故大江寛人牧師著、「そこんとこよろしく」を全掲載
大好きな祖母が福音を聞かずに死にました。祖母が天国へ行ったのでなければ、私だけ天国へ行くのはいやなのですが。
キリストの救いを受けた者は天国へ、その他の者は他のところへ、と原則が定められていますが、個々人について、私たちは判断できません。ただ神さまの憐れみを祈るのみです。
イエスさまがラザロのお話をされたとき、「彼らまでこんな苦しみの場所に来ることのないように」(ルカによる福音書 16章28節)とラザロが願った、と語られました。すでに亡くなられた方々は、今どこにいるにせよ、この世で共に生きた愛する人が楽しい幸せな未来へと進んでいくことを願っている。そのことだけは間違いありません。もし彼らが地獄へ行っているとしたら、なおさらのこと、私たちの救いを望んでおられます。私たちがイエスを信じて天国へ行くことが、何よりの供養になるのです。

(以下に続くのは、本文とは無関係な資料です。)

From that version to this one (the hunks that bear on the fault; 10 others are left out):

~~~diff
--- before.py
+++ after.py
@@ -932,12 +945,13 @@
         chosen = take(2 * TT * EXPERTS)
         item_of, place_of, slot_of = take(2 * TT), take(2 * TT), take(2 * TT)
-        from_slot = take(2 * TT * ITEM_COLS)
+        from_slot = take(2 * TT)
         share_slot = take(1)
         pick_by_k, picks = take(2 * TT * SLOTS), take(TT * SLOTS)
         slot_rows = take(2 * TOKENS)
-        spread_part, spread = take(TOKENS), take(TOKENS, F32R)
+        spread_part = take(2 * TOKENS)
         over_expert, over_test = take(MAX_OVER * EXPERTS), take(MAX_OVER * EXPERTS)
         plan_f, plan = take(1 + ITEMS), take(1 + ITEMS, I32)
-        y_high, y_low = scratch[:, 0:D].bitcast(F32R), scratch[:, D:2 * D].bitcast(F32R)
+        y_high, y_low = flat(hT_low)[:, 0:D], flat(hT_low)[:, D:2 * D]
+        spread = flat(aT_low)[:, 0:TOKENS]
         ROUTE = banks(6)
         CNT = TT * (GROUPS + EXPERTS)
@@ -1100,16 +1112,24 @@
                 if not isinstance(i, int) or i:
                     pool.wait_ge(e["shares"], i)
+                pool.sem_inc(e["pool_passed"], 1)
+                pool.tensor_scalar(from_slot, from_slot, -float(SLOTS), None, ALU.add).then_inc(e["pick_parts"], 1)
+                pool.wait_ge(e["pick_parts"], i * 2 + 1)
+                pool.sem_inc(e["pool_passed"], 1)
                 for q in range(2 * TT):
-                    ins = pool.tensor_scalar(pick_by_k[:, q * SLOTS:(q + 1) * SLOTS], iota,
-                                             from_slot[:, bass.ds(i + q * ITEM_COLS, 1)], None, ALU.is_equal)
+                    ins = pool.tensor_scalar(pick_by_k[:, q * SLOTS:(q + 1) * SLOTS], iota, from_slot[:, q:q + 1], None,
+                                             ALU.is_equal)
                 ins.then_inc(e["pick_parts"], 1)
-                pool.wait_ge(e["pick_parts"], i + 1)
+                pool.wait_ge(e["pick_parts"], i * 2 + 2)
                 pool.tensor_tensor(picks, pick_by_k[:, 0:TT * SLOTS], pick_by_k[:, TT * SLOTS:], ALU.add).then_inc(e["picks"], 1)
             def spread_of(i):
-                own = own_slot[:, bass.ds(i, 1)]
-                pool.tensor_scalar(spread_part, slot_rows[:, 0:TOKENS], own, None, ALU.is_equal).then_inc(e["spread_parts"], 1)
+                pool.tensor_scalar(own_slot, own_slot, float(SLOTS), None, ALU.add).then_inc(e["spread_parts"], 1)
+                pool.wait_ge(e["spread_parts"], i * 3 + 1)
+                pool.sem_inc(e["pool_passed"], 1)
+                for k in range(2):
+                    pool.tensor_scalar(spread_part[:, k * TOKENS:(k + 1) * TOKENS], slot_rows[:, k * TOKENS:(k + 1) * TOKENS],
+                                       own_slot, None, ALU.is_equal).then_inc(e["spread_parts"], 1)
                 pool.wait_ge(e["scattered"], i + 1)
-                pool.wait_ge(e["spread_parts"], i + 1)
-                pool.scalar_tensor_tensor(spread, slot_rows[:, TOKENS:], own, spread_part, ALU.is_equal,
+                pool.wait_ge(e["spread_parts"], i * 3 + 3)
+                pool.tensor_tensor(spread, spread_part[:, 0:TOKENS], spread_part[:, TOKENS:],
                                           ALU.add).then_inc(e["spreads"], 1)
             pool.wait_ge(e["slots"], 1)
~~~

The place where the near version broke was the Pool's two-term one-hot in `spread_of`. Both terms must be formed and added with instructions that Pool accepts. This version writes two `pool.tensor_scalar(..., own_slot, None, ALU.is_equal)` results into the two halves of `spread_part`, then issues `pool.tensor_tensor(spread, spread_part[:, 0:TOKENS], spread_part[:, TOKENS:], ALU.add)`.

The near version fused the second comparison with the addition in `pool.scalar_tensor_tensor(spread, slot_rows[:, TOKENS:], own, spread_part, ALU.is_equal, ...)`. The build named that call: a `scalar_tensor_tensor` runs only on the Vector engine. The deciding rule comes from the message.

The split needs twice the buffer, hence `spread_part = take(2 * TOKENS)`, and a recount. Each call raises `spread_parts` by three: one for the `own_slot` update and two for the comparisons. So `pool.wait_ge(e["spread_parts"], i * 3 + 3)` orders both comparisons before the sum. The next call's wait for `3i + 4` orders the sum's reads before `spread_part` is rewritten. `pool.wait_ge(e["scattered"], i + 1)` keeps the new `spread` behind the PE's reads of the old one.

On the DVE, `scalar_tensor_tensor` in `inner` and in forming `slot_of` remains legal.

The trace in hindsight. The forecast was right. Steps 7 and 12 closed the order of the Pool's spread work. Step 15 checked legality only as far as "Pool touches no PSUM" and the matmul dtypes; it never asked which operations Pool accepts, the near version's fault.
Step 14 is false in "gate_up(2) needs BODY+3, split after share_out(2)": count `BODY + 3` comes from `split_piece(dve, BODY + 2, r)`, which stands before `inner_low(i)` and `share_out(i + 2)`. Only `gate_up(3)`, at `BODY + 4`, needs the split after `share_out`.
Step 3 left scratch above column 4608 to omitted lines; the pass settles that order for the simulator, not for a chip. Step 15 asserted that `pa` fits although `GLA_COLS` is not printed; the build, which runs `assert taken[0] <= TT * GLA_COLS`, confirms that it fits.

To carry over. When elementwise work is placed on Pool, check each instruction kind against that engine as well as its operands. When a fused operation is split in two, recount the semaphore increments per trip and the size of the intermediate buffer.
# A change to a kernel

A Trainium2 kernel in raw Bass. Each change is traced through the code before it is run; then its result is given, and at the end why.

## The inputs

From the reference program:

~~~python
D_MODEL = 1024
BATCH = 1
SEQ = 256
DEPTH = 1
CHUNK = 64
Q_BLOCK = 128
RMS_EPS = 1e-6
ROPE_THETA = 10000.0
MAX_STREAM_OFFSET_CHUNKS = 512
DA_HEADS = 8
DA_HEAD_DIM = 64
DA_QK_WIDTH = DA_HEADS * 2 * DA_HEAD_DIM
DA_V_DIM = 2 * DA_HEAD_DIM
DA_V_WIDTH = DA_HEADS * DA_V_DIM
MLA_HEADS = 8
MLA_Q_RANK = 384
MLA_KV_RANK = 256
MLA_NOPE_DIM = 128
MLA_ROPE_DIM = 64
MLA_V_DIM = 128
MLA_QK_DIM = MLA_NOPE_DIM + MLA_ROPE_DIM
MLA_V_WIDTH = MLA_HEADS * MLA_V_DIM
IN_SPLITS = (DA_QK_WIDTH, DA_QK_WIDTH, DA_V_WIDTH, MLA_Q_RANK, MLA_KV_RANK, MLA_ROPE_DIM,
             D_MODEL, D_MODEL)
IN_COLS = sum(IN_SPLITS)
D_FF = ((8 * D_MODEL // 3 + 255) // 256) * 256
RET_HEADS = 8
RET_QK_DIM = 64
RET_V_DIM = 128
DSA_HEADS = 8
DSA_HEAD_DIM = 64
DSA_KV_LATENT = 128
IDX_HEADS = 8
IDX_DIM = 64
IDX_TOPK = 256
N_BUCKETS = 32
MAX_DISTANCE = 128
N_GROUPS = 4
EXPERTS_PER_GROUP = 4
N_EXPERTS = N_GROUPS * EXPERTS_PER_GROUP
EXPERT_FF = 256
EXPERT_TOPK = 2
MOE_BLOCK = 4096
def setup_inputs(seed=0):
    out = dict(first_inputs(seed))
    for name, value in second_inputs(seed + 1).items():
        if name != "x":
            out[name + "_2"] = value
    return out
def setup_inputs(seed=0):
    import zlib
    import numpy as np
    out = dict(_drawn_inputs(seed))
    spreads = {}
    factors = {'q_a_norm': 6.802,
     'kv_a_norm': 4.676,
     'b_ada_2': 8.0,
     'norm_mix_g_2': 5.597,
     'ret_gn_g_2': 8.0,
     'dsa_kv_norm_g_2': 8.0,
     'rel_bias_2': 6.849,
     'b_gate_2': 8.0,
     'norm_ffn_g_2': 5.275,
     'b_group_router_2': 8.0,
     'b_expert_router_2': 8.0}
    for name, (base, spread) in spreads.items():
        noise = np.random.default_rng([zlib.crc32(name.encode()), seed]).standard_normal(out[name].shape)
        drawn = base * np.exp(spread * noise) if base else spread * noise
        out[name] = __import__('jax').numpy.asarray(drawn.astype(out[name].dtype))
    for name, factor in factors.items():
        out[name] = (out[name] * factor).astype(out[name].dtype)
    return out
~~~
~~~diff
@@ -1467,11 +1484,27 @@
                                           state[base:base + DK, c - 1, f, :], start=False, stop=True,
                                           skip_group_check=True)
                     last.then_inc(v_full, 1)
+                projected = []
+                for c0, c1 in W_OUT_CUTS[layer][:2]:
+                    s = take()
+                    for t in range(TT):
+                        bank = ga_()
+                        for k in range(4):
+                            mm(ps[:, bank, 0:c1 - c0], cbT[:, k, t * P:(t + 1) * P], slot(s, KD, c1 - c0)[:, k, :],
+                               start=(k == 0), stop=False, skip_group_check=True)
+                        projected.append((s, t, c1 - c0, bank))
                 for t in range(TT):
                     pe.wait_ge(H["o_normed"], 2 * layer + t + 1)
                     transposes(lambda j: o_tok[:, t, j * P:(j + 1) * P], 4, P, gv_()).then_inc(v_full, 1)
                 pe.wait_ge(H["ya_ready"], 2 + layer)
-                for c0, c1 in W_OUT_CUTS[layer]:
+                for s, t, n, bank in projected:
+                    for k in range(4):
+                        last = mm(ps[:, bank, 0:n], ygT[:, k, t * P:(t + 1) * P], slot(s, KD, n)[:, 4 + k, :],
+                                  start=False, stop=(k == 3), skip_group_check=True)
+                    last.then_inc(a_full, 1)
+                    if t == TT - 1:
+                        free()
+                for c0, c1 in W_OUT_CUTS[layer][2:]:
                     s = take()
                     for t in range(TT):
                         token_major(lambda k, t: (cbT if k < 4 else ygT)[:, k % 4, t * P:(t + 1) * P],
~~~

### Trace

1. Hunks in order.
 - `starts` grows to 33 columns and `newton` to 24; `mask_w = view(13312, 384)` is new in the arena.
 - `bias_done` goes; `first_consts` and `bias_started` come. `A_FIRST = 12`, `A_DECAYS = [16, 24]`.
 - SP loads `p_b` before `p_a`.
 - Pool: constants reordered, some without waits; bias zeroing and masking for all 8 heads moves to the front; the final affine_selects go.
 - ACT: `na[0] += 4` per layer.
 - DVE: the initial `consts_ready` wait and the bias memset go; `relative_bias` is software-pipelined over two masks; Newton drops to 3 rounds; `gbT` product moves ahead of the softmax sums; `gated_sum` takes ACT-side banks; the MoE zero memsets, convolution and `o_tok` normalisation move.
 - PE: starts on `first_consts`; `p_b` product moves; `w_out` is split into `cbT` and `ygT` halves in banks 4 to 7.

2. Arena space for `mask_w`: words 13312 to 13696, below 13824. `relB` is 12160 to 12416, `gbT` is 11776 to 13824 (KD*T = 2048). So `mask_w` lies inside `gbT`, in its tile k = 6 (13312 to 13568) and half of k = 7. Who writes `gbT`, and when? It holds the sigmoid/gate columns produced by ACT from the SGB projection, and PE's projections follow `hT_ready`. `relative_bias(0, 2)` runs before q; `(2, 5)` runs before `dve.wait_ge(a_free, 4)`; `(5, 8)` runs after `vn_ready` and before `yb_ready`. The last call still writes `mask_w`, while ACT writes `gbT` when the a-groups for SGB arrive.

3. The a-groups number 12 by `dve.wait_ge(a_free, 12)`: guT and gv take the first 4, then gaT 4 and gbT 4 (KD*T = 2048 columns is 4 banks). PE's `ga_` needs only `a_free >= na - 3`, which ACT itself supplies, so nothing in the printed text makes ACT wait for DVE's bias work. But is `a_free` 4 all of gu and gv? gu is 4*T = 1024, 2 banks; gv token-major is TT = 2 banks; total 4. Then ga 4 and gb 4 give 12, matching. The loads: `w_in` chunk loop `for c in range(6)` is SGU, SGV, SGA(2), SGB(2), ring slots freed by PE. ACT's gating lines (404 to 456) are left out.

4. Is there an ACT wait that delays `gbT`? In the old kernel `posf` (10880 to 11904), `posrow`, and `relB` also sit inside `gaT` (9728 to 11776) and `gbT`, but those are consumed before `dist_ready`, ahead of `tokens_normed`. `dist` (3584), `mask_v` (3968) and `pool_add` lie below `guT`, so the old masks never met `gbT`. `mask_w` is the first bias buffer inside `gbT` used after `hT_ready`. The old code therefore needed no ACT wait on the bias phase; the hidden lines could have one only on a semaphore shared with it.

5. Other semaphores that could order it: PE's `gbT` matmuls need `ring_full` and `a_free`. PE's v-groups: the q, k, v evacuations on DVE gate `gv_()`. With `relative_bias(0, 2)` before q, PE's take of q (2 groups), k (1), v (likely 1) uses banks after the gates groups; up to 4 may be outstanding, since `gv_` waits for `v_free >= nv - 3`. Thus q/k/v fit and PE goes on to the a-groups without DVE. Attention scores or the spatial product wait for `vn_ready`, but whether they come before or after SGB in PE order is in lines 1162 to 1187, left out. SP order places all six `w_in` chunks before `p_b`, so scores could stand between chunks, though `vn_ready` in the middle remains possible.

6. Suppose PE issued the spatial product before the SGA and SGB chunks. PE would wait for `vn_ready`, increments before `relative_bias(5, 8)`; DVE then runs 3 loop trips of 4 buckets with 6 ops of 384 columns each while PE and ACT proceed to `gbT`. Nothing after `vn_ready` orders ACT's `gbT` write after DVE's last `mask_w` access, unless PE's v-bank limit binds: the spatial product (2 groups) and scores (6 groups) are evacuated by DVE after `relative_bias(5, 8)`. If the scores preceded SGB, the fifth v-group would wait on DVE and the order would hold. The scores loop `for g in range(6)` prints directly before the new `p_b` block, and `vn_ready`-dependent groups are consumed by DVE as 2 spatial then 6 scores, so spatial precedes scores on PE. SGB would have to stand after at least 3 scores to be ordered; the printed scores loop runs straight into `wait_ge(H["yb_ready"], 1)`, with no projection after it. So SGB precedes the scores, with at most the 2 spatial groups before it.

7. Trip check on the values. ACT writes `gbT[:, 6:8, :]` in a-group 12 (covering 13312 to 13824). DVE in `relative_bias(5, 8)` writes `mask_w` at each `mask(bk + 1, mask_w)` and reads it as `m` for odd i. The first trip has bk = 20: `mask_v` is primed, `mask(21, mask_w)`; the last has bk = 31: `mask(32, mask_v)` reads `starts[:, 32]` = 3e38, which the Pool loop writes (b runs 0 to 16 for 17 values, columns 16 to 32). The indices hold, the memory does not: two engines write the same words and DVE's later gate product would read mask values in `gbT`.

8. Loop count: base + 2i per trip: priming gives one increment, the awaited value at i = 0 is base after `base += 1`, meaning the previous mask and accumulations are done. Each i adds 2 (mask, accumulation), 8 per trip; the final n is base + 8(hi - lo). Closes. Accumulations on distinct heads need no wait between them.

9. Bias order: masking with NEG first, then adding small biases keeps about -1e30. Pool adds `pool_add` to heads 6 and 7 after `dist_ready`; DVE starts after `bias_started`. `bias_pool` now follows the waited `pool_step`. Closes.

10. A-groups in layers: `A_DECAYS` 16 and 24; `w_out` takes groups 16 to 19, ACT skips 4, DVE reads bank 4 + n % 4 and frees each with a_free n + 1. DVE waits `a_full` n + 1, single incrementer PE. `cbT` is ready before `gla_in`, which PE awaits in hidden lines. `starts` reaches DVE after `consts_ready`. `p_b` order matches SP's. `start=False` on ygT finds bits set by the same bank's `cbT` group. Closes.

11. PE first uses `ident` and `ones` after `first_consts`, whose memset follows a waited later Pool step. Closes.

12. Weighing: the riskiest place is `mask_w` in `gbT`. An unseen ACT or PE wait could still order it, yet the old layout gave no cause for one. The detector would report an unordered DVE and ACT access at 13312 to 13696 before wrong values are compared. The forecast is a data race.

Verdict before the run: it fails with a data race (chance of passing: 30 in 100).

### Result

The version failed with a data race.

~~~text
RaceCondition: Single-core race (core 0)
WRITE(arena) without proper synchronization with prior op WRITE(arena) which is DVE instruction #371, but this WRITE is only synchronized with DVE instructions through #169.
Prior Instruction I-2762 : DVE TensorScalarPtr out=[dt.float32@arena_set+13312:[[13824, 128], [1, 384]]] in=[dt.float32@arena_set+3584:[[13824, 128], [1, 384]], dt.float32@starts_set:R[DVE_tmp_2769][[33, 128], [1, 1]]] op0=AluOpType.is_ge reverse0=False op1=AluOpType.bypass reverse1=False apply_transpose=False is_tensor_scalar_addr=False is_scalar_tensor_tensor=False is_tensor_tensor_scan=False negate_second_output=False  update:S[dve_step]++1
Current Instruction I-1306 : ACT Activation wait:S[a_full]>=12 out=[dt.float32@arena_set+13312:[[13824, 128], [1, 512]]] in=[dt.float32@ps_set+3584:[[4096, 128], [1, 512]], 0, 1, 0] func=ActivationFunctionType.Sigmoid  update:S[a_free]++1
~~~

あなたが自身の存在について考えてごらんなさい。あなたはご両親の愛と涙と汗の結晶です。そのご両親も祖父母の苦労の実です。その祖父母にもご両親がおられたわけです。何十代にもわたって人々が営々と命を育み、いとおしんでこられたのは、あなたを今日ここに生かすためだった、と言うことができます。
彼らの労苦は、あなたに本当の意味において、幸福になってもらうためだったのです。ですから、あなたには、幸福にならなければならない義務があります。この世だけでなく、神さまの御許(みもと)でも、幸せに生き続けなければなりません。そうなったとき、たとえ福音を聞いていなくても、あなたのご先祖さまたちの生涯は報われます。彼らの営みには意味があったのですから。イエスさまはそんな形で憐れみを表わされるのではないでしょうか。